An Analytical Four-Dimensional Ensemble-Variational Data Assimilation Scheme

The usage of four-dimensional variational (4DVar) scheme is limited by the static background error covariance and the adjoint model. In a hybrid frame of the four-dimensional ensemble-variational data assimilation scheme (4DEnVar), being able to avoid the tangent linear and adjoint models in the 4DVar and nowadays developed into a cutting-edge research topic of the next-generation data assimilation methods, an analytical 4DEnVar (A-4DEnVar) scheme is designed. First, an analytical expression for explicit evolution of the background error covariances is derived.

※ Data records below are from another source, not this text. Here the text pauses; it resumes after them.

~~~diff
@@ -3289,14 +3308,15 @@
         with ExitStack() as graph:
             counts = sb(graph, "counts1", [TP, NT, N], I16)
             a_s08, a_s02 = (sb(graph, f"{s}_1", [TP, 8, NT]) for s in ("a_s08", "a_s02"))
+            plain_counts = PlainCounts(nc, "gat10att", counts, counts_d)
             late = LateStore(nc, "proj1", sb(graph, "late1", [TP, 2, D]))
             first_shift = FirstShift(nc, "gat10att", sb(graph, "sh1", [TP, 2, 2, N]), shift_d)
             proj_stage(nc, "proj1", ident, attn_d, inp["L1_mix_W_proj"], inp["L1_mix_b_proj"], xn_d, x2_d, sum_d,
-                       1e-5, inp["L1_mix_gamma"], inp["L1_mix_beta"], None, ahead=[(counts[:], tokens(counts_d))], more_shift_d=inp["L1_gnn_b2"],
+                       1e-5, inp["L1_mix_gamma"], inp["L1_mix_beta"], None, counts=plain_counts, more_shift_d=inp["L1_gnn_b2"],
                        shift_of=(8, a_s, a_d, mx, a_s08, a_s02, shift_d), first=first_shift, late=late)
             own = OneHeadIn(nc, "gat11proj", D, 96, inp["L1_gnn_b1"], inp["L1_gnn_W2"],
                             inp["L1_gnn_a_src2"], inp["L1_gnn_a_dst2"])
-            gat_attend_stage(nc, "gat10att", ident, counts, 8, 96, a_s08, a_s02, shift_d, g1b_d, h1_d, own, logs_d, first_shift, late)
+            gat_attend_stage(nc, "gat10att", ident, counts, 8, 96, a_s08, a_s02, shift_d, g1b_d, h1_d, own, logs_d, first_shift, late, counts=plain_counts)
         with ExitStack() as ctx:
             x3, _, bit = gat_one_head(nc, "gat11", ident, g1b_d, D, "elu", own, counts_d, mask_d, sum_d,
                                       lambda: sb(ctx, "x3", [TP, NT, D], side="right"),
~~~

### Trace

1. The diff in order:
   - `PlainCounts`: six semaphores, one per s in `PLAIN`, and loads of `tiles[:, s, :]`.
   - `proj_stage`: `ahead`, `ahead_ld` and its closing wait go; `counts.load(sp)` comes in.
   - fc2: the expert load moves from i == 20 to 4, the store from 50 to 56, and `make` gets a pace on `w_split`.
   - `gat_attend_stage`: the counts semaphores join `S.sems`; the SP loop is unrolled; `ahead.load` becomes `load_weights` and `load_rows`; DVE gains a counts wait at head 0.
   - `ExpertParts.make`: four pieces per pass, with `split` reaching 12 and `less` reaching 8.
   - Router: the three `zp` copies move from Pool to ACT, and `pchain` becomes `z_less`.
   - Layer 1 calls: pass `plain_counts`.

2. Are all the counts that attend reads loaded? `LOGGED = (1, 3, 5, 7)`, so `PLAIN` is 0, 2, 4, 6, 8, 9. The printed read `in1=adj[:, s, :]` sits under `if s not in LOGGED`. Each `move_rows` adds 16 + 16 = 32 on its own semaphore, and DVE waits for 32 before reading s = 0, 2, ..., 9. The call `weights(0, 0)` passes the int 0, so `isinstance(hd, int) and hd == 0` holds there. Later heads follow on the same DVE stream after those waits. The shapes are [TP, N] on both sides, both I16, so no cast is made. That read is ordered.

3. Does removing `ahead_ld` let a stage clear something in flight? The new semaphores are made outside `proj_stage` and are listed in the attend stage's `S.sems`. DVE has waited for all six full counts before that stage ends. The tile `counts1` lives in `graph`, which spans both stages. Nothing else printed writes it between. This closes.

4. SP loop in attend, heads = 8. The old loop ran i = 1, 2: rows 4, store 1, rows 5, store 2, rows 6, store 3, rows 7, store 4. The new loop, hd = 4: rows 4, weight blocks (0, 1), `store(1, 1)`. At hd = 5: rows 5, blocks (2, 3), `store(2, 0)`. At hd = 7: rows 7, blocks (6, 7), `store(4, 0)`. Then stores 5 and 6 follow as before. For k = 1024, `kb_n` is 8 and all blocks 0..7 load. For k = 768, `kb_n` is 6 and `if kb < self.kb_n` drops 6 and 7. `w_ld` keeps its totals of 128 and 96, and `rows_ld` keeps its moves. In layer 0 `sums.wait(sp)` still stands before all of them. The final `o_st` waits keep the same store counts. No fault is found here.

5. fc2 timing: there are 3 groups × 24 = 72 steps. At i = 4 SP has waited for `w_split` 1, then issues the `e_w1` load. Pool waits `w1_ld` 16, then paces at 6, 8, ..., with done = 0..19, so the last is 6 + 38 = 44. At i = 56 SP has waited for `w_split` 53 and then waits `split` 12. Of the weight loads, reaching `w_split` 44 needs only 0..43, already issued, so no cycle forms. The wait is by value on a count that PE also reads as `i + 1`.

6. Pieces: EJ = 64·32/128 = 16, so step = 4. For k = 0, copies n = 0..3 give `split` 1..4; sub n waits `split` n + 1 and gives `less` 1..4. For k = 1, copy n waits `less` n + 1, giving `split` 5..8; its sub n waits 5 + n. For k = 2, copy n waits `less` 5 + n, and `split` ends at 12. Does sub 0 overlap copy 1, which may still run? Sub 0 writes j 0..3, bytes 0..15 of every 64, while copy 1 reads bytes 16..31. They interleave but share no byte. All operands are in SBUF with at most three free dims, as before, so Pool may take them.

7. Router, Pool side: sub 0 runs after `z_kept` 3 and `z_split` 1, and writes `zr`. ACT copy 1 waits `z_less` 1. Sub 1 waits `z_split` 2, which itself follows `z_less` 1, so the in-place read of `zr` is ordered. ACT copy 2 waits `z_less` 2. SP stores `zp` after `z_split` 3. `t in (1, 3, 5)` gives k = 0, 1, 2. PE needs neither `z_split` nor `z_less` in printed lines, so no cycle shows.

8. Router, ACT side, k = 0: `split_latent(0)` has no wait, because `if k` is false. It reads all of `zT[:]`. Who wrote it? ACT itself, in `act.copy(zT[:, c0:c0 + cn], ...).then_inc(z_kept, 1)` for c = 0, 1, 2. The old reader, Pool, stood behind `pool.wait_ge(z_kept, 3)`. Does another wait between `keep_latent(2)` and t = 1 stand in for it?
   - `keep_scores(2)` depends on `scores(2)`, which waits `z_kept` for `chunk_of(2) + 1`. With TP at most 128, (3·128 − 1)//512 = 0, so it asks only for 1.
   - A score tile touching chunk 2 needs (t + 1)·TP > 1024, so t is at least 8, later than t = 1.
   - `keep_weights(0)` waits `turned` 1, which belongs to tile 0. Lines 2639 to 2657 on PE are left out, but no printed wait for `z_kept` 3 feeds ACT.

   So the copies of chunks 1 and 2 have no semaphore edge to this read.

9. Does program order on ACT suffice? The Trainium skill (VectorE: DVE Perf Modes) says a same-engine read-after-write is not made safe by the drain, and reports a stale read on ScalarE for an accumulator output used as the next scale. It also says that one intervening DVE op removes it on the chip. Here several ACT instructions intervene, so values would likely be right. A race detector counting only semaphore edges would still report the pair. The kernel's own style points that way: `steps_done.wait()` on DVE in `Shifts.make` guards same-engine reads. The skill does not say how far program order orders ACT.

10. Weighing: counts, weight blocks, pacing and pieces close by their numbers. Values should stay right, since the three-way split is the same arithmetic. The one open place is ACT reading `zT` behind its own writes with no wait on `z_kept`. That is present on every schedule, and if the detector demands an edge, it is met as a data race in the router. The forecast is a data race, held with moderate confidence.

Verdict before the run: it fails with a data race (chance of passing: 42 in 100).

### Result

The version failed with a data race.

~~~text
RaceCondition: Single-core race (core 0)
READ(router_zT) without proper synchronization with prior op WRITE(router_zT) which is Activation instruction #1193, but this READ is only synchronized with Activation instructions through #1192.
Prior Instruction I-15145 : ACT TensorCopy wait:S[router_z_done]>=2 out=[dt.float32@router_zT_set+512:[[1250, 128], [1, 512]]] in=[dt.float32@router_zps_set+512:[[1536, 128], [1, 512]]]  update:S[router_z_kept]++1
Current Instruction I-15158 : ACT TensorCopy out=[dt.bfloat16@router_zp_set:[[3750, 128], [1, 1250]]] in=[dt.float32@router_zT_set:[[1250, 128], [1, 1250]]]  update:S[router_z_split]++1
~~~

The expression collects the innovation of observations over an assimilation window simultaneously and propagates information to the initial background field by temporal cross covariances. Second, to estimate the adjoint model, the temporal covariances are constructed with ensemble members being centralized with respect to the model states integrated from the initial condition. Third, an iterative linear search process is introduced to minimize the cost function to update the analysis field until convergence. Twin experiments based on the Lorenz chaos model with three variables are conducted for the validation of the A-4DEnVar scheme. Comparisons to the conventional 4DVar show that the A-4DEnVar is comparable in accuracy even with a long assimilation window and sparse observations. The assimilation results also show that the A-4DEnVar scheme can be implemented with a very small ensemble size which means that under circumstances without the tangent linear and adjoint models it can be easily incorporated into data assimilation systems in use. Plain Language Summary In this study, a new data assimilation scheme, namely, analytical four-dimensional ensemble variational data assimilation scheme, is constructed. The analytical solution of each iteration of four-dimensional variational (4DVar) is directly given. When dealing with nonlinear problems, it completely inherits the performance of traditional 4DVar scheme, but avoids the coding and calculation of adjoint models, hence greatly improves the transferability and the calculation efficiency.